A new data center park is being proposed in Virginia’s Prince William County.
The ‘Gardner Property’ development could see up to 1.8 million sq ft of data centers developed on the site – currently made up of 14 parcels between Routes 29 and 55 at the intersection of Nolan Drive, Gardner Manor Place, and McGraws Corner Drive – as well as an on-site substation. The number of buildings and planned power capacity of the site aren’t clear.
The Hillwood property is currently a residential recreational vehicle (RV) community, with some 140 trailers on-site across 15 acres. InsideNoVa reports most of the properties are currently owned by a variety of private companies, individuals, and land trusts, mostly associated with the Charles V. Gardner Estate.
The park is reportedly under contract to Delaware Land LLC, owned by landowner and CEO of JK Moving Services, Chuck Kuhn. Kuhn is also affiliated with JK Land Holdings LLC.
A firm affiliated with Kuhn has already filed plans with county officials seeking to rezone the land parcels from agricultural, general business, and residential to light industrial use.
The developer is also trying to add the land to the county’s Data Center Opportunity Zone Overlay District to speed up the permitting process.
The development is seeking a waiver to allow building heights increased from 60ft to 80ft, and a proposed floor-to-area ratio (FAR) waiver from .5 to 1. PW County Staff have labeled the FAR request “problematic.”
The camping park is close to the planned Village Place Technology Park and the Kuhn-owned Gainesville Business Park.
Wilderness Crossing gets locals cross - is AWS involved?
Elsewhere in Virginia, a proposed residential & industrial development in Orange County is facing a lawsuit from residents and opposition groups. While not confirmed at this point, the project could include a significant data center element.
The Wilderness Crossing proposal, from developer KEG Associates III and recently approved by Virginia’s Orange County, would see 2,600 acres rezoned to allow for up to 5,000 residential units and more than 800 acres of commercial and industrial development, as much as 750 acres of which could be data centers and distribution warehouses. The development would continue over a 30-year period.
Orange County is located immediately south of Culpeper County and west of Fredericksburg and is not currently a major hub for data centers.
Plaintiffs in the suit against the project include the American Battlefield Trust, Friends of Wilderness Battlefield, Central Virginia Battlefields Trust, Mark W. Nowacki and Cheryle M. Nowacki, and Robert J. Foster, a trustee of the Robert J. and Joanne S. Foster living trust.
The Piedmont Environmental Council said the lawsuit cites several violations of state constitutional and statutory law and county zoning ordinance, including procedural errors, lack of required submittals and findings, and failure to comply with the Virginia Freedom of Information Act, among other errors.
“We commend and wholeheartedly support our Wilderness Battlefield Coalition partners in the legal challenge, and stand ready to share our expertise and provide assistance,” said Piedmont Environmental Council president Chris Miller. “PEC staff has developed extensive knowledge of the rezoning and its impacts from its engagement as a part of the community, and will be following and participating in any next steps, such as transmission line routing and substation siting discussions with Dominion Energy and Rappahannock Electric Cooperative and/or site remediation discussions with the applicant and the Virginia Department of Environmental Quality.”
The American Battlefield Trust said the plan voted on by the Board of Supervisors “differed significantly” from what was previously discussed.

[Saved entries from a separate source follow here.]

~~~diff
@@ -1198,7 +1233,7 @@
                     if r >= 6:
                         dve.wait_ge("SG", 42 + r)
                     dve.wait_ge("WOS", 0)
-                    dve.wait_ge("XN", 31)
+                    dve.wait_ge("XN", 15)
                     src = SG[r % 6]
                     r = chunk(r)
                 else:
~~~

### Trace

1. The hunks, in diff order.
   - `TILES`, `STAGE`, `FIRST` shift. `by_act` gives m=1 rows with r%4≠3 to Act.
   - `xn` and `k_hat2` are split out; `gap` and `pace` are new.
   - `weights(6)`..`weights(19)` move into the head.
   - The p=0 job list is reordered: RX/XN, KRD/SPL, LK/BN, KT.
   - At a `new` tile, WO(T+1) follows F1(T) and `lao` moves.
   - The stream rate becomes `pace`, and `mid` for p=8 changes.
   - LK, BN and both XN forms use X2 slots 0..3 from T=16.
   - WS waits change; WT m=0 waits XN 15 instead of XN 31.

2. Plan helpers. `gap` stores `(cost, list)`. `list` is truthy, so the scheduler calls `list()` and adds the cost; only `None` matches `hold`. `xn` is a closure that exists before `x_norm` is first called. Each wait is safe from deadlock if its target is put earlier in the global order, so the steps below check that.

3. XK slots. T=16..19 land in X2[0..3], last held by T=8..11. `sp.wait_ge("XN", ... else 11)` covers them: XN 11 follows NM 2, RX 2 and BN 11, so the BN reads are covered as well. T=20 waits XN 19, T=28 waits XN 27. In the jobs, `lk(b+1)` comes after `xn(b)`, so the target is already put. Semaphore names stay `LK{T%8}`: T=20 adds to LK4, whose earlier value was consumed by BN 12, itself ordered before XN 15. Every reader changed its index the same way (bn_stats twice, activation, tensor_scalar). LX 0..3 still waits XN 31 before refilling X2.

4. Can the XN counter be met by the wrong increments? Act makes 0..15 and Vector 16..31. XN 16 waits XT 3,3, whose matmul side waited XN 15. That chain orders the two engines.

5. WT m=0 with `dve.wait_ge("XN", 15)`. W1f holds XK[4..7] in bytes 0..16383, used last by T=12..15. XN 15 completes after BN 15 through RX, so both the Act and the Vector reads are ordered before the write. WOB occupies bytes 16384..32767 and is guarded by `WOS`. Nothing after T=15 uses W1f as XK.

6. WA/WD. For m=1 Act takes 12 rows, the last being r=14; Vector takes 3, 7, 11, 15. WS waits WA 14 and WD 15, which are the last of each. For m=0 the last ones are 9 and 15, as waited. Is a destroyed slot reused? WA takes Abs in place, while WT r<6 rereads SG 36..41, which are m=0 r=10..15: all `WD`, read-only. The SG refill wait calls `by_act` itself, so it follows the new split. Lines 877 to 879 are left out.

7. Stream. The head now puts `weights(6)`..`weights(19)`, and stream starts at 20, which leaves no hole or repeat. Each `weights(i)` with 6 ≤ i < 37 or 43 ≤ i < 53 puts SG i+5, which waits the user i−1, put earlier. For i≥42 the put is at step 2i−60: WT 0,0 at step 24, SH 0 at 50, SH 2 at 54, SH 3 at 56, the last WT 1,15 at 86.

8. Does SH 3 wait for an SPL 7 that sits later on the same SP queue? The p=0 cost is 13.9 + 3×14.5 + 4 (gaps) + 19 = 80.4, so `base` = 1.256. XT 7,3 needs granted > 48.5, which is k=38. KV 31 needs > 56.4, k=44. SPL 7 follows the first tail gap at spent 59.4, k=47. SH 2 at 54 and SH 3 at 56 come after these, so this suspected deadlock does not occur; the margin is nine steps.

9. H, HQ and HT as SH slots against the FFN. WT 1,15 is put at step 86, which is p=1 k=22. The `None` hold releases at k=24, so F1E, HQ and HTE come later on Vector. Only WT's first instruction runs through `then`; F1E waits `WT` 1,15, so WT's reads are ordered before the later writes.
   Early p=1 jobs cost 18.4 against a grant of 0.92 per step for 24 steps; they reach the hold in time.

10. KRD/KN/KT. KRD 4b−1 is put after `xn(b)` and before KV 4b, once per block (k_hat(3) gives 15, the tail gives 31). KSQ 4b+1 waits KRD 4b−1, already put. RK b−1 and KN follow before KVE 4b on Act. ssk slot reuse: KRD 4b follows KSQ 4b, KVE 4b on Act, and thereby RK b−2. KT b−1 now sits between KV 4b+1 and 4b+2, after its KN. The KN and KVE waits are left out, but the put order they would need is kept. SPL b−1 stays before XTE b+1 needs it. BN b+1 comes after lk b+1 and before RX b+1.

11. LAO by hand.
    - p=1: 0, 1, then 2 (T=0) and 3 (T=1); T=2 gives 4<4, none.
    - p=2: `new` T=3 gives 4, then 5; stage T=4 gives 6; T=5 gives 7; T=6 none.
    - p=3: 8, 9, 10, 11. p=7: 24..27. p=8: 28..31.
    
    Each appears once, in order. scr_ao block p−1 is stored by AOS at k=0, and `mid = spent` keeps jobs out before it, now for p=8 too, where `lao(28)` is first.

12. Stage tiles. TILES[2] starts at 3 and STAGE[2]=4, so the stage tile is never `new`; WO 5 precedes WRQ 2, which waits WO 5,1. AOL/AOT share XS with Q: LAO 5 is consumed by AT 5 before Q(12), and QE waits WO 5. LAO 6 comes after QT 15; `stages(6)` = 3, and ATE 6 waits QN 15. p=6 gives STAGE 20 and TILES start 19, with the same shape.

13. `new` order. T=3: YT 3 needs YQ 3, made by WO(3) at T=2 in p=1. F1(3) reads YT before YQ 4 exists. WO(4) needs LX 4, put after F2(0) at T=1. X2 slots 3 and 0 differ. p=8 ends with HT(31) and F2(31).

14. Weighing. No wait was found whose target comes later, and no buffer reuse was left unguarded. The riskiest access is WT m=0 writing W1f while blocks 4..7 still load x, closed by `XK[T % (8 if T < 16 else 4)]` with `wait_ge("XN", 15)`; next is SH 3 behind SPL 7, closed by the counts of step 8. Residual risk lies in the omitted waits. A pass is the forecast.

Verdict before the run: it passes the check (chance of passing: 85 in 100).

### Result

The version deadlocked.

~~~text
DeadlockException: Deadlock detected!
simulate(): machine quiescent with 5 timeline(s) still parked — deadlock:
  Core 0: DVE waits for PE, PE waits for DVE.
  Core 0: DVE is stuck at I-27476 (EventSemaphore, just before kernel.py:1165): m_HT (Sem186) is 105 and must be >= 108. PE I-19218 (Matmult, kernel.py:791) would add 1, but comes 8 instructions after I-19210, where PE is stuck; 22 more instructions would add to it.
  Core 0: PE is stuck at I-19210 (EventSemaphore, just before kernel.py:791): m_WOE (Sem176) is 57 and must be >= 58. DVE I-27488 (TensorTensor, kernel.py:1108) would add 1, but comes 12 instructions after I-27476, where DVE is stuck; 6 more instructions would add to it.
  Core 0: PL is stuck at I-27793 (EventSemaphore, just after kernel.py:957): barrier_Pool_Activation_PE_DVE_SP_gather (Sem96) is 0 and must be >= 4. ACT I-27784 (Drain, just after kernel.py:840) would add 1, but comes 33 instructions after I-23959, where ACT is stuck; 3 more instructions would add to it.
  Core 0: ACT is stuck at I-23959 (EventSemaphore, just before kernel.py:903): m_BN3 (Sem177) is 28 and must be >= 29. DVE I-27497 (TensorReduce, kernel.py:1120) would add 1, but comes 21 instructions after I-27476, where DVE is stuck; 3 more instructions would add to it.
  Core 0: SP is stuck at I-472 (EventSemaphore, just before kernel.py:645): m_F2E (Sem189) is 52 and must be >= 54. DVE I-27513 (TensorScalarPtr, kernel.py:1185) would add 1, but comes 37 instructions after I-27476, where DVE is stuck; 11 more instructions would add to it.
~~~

Changes include the lifting of a cap on the amount of square footage proffered for data center and warehouse distribution development — previously limited to five million square feet and increased to 30 million.
The area was previously used as a gold mine and is close to Wilderness Battlefield, a Civil War site where Union and Confederate soldiers fought in 1864.
County documents subject to FOIA suggest data centers could be coming to the development after interest was shown from an operator that, from the description, is likely to be Amazon:
“[Orange County] staff has been approached by VEDP [Virginia Economic Development Partnership] and a major player in the retail online/data center business about purchasing several thousand acres of the King property for a data center.”
Later emails in the FOIA suggest a number of Wilderness Crossing land bays were changed to show a technology campus instead of a residential area, potentially to accommodate this developer. The email chain also refers to “Project Tricycle.”